Doenças Respiratórias12 min de leitura

Asma Infantil: Guia Completo para Pais

Dra. Paula Andrade

CRM-SP 204778 | RQE 131771 | Título SBP 2024

Revisado por Pediatra

A asma é a doença crônica mais comum na infância, afetando cerca de 20% das crianças brasileiras. Tosse que não passa, chiado no peito, falta de ar durante brincadeiras — esses sintomas assustam, mas a asma tem tratamento eficaz. Com o controle adequado, seu filho pode ter uma vida completamente normal, inclusive praticando esportes.

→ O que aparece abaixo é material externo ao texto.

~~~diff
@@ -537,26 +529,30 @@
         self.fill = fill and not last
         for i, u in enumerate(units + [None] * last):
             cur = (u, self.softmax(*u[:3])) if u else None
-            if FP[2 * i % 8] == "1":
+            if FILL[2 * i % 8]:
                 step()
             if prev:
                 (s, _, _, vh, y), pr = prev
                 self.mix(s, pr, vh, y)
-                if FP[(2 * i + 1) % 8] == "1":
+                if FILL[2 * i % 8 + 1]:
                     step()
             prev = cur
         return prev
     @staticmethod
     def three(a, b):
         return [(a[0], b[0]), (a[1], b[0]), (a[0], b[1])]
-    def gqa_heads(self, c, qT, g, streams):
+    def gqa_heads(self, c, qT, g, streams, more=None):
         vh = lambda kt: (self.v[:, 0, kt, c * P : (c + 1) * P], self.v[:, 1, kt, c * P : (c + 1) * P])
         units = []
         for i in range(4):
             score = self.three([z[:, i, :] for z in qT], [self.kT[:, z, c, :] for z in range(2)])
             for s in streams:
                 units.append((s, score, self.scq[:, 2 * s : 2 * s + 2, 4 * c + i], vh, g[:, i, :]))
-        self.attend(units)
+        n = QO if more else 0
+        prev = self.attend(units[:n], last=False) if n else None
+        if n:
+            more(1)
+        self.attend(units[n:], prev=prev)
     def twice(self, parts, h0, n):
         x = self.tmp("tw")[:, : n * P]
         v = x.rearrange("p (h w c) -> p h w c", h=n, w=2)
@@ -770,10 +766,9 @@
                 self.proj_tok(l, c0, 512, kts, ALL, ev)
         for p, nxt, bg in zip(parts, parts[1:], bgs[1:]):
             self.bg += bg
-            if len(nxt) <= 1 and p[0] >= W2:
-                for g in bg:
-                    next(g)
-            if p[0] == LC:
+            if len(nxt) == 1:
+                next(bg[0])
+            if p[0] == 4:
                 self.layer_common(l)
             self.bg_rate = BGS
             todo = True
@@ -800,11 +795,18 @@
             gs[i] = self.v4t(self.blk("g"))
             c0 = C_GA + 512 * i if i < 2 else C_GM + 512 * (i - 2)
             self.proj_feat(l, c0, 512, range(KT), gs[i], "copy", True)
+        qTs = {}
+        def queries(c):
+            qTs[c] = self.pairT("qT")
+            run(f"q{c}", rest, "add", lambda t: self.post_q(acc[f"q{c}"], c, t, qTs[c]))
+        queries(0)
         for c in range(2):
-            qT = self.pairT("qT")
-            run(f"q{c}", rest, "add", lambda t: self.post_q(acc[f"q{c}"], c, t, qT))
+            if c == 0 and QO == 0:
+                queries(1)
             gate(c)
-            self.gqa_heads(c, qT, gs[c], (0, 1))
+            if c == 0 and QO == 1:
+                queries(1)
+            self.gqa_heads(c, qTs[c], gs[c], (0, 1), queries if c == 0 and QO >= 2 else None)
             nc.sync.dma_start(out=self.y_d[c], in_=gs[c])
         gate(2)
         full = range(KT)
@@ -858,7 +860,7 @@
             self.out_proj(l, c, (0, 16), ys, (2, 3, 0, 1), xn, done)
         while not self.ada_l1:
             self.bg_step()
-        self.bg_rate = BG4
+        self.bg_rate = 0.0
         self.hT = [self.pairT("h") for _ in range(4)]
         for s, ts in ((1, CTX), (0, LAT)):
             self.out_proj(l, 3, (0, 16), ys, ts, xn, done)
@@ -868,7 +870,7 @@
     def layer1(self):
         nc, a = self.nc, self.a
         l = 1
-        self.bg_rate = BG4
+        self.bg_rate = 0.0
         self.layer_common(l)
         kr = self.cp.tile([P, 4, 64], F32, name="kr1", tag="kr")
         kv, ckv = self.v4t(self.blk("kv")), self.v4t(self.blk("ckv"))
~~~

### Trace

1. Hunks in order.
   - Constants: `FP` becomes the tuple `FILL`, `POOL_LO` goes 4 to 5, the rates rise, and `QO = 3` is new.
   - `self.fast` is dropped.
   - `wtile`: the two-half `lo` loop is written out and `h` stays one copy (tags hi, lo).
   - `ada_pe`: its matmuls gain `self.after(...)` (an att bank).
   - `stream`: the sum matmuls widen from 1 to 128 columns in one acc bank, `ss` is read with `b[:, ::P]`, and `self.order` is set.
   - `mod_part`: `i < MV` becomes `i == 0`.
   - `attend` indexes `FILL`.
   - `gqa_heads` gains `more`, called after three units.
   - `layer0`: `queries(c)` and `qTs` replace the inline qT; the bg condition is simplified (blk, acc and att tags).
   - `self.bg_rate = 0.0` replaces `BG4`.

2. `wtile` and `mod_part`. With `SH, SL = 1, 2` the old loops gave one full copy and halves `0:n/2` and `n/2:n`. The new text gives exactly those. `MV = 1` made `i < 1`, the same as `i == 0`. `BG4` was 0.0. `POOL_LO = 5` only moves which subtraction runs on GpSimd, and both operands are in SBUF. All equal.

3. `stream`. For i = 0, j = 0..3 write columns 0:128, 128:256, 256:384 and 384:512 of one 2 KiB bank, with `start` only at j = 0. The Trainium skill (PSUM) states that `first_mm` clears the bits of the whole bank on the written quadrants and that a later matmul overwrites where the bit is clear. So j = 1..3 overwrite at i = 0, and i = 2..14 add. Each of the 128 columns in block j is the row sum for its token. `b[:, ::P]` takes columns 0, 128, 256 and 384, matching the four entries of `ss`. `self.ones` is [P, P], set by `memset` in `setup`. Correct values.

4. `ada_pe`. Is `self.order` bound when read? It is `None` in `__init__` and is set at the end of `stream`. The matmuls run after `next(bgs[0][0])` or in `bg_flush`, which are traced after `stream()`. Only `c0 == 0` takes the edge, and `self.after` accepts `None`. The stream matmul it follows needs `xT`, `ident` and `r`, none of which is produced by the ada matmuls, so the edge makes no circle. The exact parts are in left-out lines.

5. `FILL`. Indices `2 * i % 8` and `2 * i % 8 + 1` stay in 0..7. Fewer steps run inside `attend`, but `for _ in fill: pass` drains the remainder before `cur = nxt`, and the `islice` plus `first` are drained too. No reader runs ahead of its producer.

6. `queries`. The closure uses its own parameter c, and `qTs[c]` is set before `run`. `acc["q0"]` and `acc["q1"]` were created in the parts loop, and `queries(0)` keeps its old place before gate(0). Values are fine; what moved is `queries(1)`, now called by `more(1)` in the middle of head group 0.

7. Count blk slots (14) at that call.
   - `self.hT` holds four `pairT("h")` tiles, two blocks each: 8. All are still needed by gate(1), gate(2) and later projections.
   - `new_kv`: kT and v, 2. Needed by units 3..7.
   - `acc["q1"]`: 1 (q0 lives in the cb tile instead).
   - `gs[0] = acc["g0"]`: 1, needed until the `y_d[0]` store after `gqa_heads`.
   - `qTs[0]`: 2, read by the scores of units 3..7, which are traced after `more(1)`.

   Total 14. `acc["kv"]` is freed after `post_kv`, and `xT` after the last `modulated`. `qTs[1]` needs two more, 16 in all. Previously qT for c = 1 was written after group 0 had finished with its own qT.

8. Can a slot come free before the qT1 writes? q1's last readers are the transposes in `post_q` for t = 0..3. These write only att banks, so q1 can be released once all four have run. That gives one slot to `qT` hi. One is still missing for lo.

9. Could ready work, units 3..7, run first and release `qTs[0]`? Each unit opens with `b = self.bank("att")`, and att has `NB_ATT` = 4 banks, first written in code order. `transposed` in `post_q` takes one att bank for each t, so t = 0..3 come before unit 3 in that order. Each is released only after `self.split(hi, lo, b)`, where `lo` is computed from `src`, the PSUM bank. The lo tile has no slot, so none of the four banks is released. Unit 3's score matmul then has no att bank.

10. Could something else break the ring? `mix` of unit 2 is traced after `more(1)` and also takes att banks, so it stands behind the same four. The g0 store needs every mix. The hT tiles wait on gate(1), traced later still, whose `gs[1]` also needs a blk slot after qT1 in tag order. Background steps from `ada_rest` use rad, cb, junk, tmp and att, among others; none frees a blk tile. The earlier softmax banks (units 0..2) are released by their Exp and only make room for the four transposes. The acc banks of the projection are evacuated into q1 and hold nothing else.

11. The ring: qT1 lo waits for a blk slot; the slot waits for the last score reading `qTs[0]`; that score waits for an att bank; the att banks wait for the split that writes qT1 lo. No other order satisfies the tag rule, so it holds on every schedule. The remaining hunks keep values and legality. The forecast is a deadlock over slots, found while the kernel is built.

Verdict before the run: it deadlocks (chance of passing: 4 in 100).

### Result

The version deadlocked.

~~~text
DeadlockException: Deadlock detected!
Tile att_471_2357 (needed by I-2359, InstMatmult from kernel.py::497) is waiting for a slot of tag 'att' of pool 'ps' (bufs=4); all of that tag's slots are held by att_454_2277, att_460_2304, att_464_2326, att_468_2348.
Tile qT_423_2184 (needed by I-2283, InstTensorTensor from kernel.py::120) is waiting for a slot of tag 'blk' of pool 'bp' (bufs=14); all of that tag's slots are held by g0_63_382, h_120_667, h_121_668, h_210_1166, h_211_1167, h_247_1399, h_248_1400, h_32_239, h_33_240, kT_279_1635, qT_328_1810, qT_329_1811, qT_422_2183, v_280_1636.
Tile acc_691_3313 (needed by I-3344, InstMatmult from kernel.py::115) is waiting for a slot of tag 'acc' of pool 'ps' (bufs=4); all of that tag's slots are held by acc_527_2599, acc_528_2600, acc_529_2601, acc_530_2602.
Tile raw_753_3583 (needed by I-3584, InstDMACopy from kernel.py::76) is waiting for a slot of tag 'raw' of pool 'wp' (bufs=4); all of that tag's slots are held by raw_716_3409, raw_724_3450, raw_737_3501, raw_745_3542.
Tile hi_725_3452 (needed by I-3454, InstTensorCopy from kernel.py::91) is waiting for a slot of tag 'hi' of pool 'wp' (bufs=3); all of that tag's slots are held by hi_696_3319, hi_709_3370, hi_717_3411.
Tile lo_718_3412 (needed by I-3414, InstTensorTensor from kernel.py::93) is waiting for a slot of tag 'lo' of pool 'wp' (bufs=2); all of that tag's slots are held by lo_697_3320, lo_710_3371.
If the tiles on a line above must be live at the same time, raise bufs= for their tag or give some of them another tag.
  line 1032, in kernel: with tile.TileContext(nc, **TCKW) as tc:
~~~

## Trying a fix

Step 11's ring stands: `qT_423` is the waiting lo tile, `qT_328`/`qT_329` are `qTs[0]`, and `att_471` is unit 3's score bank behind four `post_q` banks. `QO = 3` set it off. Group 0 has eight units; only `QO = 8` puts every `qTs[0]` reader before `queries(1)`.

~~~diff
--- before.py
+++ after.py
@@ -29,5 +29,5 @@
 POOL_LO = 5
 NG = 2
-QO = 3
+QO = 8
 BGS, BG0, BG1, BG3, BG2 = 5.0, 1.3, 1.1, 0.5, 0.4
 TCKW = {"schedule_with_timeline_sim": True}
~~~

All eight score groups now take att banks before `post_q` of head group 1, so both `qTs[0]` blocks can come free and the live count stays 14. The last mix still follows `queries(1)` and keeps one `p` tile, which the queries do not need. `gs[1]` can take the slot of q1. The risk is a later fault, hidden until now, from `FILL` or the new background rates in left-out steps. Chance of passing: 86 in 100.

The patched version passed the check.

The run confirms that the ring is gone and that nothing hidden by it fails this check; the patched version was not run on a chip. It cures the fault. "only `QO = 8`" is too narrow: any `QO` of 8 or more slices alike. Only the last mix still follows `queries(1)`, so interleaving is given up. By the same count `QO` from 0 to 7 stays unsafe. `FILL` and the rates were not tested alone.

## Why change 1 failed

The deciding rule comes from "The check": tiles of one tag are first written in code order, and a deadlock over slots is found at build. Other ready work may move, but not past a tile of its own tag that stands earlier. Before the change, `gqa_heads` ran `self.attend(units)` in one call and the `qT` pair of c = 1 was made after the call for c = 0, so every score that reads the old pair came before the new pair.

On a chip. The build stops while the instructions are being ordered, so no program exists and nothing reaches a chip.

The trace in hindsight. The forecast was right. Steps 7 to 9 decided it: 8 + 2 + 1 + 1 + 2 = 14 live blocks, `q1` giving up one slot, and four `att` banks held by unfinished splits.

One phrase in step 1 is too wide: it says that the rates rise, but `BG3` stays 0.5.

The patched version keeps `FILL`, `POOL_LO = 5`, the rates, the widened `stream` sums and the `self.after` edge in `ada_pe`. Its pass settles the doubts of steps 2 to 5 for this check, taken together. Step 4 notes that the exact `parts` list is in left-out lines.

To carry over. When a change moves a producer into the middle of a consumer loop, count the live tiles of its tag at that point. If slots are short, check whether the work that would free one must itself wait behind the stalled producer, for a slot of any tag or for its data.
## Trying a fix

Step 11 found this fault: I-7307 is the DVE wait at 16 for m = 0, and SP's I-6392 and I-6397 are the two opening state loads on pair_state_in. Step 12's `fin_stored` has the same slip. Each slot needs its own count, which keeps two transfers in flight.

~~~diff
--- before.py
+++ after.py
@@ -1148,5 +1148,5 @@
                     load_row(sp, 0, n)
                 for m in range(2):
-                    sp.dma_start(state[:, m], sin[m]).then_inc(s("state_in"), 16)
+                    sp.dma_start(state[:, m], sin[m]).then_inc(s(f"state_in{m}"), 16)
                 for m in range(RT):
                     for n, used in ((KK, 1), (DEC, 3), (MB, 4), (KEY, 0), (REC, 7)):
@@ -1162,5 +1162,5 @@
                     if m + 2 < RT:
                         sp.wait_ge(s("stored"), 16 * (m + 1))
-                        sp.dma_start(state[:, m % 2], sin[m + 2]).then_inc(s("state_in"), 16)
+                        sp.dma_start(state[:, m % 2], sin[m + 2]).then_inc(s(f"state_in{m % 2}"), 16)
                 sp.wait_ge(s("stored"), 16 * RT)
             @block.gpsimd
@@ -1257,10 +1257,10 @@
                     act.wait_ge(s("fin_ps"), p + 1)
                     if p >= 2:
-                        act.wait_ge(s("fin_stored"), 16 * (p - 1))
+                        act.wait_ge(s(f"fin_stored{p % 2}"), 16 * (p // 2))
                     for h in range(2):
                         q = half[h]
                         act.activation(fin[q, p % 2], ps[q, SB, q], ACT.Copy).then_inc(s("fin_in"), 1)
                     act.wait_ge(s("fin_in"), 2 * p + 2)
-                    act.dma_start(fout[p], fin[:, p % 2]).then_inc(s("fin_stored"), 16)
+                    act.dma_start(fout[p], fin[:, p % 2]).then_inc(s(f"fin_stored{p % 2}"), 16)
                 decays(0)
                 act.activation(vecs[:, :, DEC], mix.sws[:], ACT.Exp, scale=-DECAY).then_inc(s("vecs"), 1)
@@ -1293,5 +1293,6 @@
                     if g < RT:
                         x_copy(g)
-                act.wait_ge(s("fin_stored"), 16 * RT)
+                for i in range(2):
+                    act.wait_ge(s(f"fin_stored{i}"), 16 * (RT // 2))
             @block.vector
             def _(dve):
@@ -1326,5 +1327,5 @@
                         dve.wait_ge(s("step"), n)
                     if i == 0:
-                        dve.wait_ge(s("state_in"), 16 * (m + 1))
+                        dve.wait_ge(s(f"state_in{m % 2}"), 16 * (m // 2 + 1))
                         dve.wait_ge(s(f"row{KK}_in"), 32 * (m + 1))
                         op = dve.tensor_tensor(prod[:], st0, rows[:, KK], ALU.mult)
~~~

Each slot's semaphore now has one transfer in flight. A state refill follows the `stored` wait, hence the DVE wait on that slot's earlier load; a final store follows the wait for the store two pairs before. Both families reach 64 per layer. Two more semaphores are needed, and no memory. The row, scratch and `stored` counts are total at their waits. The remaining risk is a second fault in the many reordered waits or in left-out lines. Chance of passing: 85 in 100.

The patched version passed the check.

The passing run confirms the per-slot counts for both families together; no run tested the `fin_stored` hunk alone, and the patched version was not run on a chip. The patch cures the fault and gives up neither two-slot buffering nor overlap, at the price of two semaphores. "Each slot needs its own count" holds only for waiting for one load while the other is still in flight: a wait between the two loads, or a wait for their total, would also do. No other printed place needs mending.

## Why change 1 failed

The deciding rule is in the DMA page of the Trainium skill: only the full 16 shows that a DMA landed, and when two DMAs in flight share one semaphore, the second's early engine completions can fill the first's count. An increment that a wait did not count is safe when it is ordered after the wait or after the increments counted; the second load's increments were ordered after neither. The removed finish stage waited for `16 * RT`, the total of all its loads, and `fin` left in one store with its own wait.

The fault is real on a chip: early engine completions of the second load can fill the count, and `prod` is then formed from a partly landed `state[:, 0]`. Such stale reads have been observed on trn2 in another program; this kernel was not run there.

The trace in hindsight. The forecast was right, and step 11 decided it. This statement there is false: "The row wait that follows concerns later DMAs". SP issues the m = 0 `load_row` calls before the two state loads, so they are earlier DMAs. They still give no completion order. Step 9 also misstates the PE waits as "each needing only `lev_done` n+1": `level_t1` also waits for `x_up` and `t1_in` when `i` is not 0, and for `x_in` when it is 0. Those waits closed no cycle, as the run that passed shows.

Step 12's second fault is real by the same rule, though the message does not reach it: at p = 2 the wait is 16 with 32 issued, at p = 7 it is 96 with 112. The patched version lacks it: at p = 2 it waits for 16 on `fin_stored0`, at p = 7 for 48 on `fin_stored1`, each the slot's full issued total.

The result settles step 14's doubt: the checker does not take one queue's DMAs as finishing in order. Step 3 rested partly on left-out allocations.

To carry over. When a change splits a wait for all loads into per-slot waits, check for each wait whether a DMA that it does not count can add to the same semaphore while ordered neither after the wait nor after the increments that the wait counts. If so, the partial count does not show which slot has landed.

Neste guia, explico tudo que você precisa saber para identificar, tratar e prevenir crises.

Resumo Rápido

O que é: Doença crônica dos pulmões com inflamação e estreitamento das vias aéreas

Sintomas principais: Tosse seca (noturna), chiado no peito, falta de ar e aperto torácico

Tratamento: Corticoide inalatório (manutenção) + broncodilatador (resgate) + controle ambiental

Prognóstico: 50-60% das crianças melhoram significativamente na adolescência

O Que é Asma?

A asma é uma doença inflamatória crônica das vias aéreas. Nos pulmões de uma criança asmática, os brônquios (tubos que levam o ar aos pulmões) estão constantemente inflamados. Quando expostos a gatilhos — como poeira, frio ou vírus — essa inflamação piora: a musculatura ao redor dos brônquios se contrai, a mucosa incha e produz muco em excesso. O resultado é o estreitamento das vias aéreas, causando dificuldade para respirar.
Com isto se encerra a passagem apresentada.